The 1936 Delaware gubernatorial election was held on November 3, 1936. Incumbent Republican Governor C. Douglass Buck was barred from seeking re-election to a third term, creating an open race. A challenging contest developed on the Republican side to succeed Buck, with Harry L. Cannon, former State Senator I. Dolphus Short and Assistant Motor Vehicle Commissioner George S. Williams all emerging as frontrunners. Cannon, a longtime figure in state politics who served as a member of the State Board of Agriculture and on the University of Delaware Board of Trustees, ultimately won the nomination. Short walked out of the convention, however, and shortly thereafter organized a slate of statewide candidates as Independent Republicans, dividing the party.

On the Democratic side, a close contest developed among former Wilmington City Councilman Richard McMullen and attorneys Edward W. Cooch and Henry Isaacs. McMullen ultimately won the nomination on the first ballot at the state convention, and was quickly endorsed by his opponents.

In the general election, McMullen ended up winning over Cannon by a fairly wide margin. Short siphoned support away from Cannon, receiving 7% of the vote.

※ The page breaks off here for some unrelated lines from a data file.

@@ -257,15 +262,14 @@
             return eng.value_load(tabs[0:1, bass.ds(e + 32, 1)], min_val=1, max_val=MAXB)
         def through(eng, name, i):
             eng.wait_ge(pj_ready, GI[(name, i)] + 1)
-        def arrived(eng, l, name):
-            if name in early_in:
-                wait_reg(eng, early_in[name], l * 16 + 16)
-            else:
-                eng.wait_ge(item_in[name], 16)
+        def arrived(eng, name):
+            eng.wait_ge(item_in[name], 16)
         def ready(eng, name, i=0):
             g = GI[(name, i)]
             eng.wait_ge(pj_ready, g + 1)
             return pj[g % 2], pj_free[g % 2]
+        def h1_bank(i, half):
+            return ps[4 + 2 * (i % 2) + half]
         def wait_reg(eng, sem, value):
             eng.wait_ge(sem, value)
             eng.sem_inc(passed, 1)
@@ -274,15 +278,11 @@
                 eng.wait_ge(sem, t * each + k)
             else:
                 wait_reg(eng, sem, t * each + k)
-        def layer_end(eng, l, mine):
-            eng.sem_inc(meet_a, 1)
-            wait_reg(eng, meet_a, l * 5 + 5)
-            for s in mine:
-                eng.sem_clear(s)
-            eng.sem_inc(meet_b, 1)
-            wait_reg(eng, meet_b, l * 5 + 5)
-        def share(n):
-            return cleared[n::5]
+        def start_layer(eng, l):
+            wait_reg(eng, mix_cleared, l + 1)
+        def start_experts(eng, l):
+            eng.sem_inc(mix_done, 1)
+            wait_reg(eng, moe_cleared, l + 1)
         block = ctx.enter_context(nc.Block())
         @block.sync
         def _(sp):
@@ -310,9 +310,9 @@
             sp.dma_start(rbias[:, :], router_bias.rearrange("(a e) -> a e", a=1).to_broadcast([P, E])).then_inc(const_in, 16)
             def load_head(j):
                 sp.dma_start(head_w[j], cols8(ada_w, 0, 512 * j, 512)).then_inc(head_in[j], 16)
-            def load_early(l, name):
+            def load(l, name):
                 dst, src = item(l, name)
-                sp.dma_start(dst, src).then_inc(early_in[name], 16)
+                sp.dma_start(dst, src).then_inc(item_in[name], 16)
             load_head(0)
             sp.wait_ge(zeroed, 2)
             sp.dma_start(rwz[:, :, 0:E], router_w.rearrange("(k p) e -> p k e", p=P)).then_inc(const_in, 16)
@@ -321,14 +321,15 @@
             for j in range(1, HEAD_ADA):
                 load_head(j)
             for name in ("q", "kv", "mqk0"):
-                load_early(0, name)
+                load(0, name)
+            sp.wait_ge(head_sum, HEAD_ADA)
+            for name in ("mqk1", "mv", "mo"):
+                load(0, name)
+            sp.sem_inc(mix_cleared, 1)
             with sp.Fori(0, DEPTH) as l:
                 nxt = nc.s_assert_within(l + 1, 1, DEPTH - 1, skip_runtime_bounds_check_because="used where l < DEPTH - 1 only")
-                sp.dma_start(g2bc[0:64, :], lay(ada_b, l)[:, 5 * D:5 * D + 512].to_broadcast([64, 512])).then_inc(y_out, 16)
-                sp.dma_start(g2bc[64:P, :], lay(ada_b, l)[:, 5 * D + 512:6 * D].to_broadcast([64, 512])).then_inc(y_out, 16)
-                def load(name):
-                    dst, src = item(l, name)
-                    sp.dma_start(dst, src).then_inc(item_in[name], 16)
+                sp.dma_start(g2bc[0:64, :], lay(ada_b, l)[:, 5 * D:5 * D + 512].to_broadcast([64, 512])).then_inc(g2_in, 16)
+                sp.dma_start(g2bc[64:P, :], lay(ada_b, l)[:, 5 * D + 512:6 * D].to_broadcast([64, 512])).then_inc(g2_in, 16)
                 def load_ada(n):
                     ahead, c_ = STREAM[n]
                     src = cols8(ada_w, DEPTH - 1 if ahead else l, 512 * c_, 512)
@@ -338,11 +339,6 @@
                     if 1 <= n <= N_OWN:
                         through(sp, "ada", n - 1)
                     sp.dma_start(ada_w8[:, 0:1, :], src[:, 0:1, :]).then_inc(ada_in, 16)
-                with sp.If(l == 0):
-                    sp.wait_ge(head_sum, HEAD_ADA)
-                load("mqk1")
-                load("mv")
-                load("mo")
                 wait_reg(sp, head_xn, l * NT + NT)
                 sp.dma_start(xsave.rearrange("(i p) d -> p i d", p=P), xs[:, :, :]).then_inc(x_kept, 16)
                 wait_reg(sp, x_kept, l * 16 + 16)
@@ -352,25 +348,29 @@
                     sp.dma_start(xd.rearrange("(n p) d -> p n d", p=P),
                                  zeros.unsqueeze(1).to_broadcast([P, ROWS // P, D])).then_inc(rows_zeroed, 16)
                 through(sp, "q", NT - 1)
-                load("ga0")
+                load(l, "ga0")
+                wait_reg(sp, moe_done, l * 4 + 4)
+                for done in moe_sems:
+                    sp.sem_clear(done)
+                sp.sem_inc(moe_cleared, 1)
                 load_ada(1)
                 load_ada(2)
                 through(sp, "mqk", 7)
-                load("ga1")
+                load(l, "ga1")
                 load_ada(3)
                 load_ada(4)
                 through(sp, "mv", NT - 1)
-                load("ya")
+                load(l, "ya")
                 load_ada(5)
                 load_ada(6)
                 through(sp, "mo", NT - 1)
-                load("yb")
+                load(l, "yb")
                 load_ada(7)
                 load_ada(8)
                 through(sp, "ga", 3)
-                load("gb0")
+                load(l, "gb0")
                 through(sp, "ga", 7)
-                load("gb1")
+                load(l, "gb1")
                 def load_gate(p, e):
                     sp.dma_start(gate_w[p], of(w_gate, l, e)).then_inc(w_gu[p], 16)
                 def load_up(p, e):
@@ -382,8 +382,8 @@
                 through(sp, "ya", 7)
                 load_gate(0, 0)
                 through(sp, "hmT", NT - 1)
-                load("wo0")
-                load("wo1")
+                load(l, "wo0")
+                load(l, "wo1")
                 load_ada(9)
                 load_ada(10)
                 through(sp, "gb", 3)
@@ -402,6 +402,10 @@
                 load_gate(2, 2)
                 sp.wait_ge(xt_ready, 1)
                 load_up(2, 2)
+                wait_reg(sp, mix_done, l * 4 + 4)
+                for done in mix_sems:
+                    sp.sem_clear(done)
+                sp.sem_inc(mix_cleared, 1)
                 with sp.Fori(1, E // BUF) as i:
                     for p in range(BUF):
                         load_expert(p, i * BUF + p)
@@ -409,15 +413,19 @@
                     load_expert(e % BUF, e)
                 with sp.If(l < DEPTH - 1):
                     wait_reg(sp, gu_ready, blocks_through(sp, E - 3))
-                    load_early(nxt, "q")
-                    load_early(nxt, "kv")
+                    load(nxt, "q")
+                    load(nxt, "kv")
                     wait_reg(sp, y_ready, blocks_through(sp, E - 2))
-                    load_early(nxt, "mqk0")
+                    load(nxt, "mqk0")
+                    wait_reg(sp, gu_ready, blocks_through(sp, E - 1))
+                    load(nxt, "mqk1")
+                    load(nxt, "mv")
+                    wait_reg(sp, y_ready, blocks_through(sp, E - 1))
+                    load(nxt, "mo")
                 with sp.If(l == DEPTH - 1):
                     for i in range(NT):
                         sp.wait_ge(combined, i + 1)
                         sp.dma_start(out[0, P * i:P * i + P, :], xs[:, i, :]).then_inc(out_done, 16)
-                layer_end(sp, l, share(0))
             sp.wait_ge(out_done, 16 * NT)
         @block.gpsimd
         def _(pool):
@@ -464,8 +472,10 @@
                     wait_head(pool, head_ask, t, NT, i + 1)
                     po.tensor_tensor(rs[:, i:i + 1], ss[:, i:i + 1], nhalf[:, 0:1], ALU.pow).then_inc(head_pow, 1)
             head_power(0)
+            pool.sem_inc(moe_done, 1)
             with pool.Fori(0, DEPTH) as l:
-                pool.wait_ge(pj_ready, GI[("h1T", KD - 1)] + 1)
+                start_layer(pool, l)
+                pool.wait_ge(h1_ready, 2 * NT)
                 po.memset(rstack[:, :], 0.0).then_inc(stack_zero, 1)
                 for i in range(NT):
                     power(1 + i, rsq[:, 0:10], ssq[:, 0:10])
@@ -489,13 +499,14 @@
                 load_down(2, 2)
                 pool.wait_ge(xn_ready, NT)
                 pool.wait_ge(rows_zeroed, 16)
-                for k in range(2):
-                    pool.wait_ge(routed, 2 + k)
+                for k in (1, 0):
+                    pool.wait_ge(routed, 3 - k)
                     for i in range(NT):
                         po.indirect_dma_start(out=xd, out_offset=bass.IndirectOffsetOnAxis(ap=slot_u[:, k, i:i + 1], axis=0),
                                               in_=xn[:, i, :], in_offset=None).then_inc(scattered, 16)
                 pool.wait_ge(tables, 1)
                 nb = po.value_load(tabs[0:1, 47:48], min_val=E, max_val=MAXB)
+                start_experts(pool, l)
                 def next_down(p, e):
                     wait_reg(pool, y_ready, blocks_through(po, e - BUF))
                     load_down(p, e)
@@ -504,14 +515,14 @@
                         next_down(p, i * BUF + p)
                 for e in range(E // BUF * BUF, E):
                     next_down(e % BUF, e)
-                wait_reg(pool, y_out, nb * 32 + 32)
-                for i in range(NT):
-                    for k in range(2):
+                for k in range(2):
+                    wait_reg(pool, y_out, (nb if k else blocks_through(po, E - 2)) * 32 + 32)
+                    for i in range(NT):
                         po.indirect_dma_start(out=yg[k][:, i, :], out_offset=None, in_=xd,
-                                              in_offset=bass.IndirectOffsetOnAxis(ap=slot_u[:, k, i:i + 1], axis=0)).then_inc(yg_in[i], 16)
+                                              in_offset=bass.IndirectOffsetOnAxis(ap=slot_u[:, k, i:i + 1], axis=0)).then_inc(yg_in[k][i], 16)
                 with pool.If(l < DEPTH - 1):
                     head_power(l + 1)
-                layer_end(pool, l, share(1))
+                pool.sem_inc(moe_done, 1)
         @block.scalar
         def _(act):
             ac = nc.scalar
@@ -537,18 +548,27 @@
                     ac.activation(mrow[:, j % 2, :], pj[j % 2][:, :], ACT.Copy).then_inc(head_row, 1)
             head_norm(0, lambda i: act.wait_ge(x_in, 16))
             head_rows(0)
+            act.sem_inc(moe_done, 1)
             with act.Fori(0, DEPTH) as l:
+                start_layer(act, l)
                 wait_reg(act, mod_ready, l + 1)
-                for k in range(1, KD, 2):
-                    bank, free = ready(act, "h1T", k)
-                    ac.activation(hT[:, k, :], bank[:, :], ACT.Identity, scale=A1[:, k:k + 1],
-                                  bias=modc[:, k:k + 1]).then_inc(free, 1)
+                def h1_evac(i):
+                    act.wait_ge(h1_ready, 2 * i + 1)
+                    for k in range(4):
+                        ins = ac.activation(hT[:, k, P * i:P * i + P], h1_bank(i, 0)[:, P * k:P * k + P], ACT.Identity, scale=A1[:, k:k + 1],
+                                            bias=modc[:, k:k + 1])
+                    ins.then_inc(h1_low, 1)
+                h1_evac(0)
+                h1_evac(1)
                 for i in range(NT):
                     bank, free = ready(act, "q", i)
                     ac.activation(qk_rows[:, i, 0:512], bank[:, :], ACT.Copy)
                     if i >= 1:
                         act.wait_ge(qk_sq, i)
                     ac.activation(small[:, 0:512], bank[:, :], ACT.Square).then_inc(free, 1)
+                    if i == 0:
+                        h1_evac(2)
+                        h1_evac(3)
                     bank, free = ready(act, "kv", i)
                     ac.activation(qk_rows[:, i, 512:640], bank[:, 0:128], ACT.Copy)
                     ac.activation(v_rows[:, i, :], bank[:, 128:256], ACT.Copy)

However, the schism was likely not dispositive by itself; McMullen won 50% of the vote to Cannon's 43%. McMullen's victory, the first win for a Democratic candidate for Governor since 1896, (and the win with an outright majority of the vote since 1890,) occurred as President Franklin D. Roosevelt was handily winning the state over Republican presidential nominee Alf Landon.

==General election==

1936 Delaware gubernatorial election
| Party |  | Candidate | Votes | % | ±% |
|---|---|---|---|---|---|
|  | Democratic | Richard McMullen | 62,437 | 50.36% | +5.48% |
|  | Republican | Harry L. Cannon | 52,782 | 42.57% | −11.66% |
|  | Independent Republican | I. Dolphus Short | 8,500 | 6.86% | — |
|  | Socialist | Fred W. Whiteside | 198 | 0.16% | −0.63% |
|  | Communist | John T. Wladkoski | 70 | 0.06% | −0.05% |
| Majority |  |  | 9,655 | 7.79% | −1.56% |
| Turnout |  |  | 123,987 | 100.00% |  |
|  | Democratic gain from Republican |  |  |  |  |

==Bibliography==
- Delaware House Journal, 106th General Assembly, 1st Reg. Sess. (1937).